### What you should do
Once you reach the line containing "1. Hunks in order." in the data below, restate each line word for word up to and including the one containing "placed after the".

*** Opening of Record excerpts ***

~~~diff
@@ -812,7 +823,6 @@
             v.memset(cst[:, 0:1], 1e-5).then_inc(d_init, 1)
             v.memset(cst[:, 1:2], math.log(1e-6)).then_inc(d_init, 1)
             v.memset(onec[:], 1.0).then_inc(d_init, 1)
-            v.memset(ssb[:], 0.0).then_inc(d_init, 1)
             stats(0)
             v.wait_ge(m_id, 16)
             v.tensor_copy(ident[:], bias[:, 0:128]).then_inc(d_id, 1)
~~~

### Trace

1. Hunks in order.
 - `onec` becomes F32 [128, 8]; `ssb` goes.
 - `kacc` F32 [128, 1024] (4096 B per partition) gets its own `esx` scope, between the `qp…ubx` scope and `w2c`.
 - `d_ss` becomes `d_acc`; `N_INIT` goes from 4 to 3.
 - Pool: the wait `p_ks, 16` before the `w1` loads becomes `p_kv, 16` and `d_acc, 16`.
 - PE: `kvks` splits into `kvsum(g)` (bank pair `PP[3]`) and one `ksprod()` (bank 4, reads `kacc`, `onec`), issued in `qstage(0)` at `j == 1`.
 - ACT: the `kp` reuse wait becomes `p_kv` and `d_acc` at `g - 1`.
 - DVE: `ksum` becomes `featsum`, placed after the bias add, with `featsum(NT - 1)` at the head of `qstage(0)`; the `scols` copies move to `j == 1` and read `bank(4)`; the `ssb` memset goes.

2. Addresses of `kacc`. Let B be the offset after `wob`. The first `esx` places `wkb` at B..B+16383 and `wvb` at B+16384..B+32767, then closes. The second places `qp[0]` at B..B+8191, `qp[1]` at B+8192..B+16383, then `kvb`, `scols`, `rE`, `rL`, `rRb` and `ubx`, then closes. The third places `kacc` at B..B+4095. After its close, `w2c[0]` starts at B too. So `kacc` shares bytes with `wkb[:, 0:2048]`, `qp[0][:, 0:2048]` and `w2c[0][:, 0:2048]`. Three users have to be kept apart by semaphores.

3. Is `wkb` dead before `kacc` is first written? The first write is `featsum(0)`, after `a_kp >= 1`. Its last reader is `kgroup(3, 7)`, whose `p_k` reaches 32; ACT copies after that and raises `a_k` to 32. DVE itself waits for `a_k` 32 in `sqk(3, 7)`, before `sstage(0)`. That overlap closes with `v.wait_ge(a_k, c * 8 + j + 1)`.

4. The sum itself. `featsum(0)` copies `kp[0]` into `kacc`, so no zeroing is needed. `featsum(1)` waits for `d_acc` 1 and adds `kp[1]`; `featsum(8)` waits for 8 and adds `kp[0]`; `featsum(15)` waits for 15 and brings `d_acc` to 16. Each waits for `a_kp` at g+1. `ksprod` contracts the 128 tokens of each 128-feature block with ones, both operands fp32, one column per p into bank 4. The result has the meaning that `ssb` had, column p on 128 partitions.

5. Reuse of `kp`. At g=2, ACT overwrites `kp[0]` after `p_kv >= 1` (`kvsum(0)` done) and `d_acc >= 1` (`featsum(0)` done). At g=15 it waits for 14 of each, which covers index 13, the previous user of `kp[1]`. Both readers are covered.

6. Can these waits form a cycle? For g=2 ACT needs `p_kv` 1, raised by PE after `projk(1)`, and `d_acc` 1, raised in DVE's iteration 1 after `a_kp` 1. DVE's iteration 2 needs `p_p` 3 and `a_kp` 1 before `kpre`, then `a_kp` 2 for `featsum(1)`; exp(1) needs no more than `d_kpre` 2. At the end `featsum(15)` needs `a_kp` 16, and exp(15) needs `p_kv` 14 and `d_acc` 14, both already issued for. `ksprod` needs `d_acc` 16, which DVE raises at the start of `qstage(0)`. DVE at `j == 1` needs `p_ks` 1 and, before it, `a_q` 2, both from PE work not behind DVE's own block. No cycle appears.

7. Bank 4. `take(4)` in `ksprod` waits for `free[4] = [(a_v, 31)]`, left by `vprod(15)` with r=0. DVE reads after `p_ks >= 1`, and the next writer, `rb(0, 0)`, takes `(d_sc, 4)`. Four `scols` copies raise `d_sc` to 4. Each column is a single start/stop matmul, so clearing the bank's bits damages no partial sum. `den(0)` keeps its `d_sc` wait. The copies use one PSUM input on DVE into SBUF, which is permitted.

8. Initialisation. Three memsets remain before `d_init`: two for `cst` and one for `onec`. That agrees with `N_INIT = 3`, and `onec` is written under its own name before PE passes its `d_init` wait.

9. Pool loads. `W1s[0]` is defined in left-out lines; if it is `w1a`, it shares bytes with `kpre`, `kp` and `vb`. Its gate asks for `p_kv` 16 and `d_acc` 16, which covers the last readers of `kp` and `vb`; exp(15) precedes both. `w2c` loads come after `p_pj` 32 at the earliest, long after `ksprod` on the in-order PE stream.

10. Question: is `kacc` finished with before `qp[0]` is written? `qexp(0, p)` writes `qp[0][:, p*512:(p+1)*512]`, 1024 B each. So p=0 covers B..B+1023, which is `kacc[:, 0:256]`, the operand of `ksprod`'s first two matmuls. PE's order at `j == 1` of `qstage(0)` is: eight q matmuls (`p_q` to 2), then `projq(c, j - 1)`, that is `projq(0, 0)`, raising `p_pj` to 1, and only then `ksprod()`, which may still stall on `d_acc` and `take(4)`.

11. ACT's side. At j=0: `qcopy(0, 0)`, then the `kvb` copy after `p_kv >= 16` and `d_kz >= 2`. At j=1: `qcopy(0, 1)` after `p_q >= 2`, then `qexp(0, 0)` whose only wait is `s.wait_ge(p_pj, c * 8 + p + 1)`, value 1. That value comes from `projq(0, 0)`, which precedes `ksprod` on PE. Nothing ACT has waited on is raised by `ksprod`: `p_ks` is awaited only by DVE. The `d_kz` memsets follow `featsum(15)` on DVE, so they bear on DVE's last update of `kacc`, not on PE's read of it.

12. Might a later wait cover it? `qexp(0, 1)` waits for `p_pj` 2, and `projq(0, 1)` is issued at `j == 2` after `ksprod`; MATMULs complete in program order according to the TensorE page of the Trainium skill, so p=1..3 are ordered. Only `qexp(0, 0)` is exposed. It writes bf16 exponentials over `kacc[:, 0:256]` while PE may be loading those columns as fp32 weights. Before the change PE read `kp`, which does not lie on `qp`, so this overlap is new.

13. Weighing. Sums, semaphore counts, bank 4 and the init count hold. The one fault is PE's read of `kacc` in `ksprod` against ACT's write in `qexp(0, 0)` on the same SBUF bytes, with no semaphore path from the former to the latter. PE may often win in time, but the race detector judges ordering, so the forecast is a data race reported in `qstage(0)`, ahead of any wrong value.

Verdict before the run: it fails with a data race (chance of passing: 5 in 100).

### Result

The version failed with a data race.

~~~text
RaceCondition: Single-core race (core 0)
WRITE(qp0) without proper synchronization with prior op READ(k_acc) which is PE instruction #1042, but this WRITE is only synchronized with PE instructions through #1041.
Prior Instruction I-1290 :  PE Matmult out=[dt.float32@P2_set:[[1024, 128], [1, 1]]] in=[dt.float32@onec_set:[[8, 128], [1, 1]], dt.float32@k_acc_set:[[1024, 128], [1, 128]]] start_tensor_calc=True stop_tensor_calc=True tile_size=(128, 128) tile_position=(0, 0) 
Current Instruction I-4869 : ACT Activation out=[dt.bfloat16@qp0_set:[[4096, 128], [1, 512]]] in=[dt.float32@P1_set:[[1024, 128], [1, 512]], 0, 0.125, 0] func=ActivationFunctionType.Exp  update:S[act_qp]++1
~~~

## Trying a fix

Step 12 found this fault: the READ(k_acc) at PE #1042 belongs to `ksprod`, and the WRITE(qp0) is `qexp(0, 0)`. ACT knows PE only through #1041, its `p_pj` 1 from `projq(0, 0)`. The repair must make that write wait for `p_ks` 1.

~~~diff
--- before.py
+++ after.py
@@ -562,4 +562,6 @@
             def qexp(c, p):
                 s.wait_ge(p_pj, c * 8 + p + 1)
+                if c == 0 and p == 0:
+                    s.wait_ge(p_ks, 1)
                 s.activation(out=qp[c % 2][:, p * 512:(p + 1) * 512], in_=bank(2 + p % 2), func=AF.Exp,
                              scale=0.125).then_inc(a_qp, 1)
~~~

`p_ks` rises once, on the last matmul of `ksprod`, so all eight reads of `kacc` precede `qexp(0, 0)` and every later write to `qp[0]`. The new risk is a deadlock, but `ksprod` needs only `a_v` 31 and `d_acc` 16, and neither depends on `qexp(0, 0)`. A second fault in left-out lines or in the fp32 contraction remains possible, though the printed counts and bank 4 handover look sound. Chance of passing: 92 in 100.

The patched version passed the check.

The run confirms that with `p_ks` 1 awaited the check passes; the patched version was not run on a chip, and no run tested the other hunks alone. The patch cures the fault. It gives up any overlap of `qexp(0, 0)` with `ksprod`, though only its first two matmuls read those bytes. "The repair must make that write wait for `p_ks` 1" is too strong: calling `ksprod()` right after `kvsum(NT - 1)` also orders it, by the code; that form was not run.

*** Close of Record excerpts ***

### Result
1. Hunks in order.
 - `onec` becomes F32 [128, 8]; `ssb` goes.
 - `kacc` F32 [128, 1024] (4096 B per partition) gets its own `esx` scope, between the `qp…ubx` scope and `w2c`.
 - `d_ss` becomes `d_acc`; `N_INIT` goes from 4 to 3.
 - Pool: the wait `p_ks, 16` before the `w1` loads becomes `p_kv, 16` and `d_acc, 16`.
 - PE: `kvks` splits into `kvsum(g)` (bank pair `PP[3]`) and one `ksprod()` (bank 4, reads `kacc`, `onec`), issued in `qstage(0)` at `j == 1`.
 - ACT: the `kp` reuse wait becomes `p_kv` and `d_acc` at `g - 1`.
 - DVE: `ksum` becomes `featsum`, placed after the bias add, with `featsum(NT - 1)` at the head of `qstage(0)`; the `scols` copies move to `j == 1` and read `bank(4)`; the `ssb` memset goes.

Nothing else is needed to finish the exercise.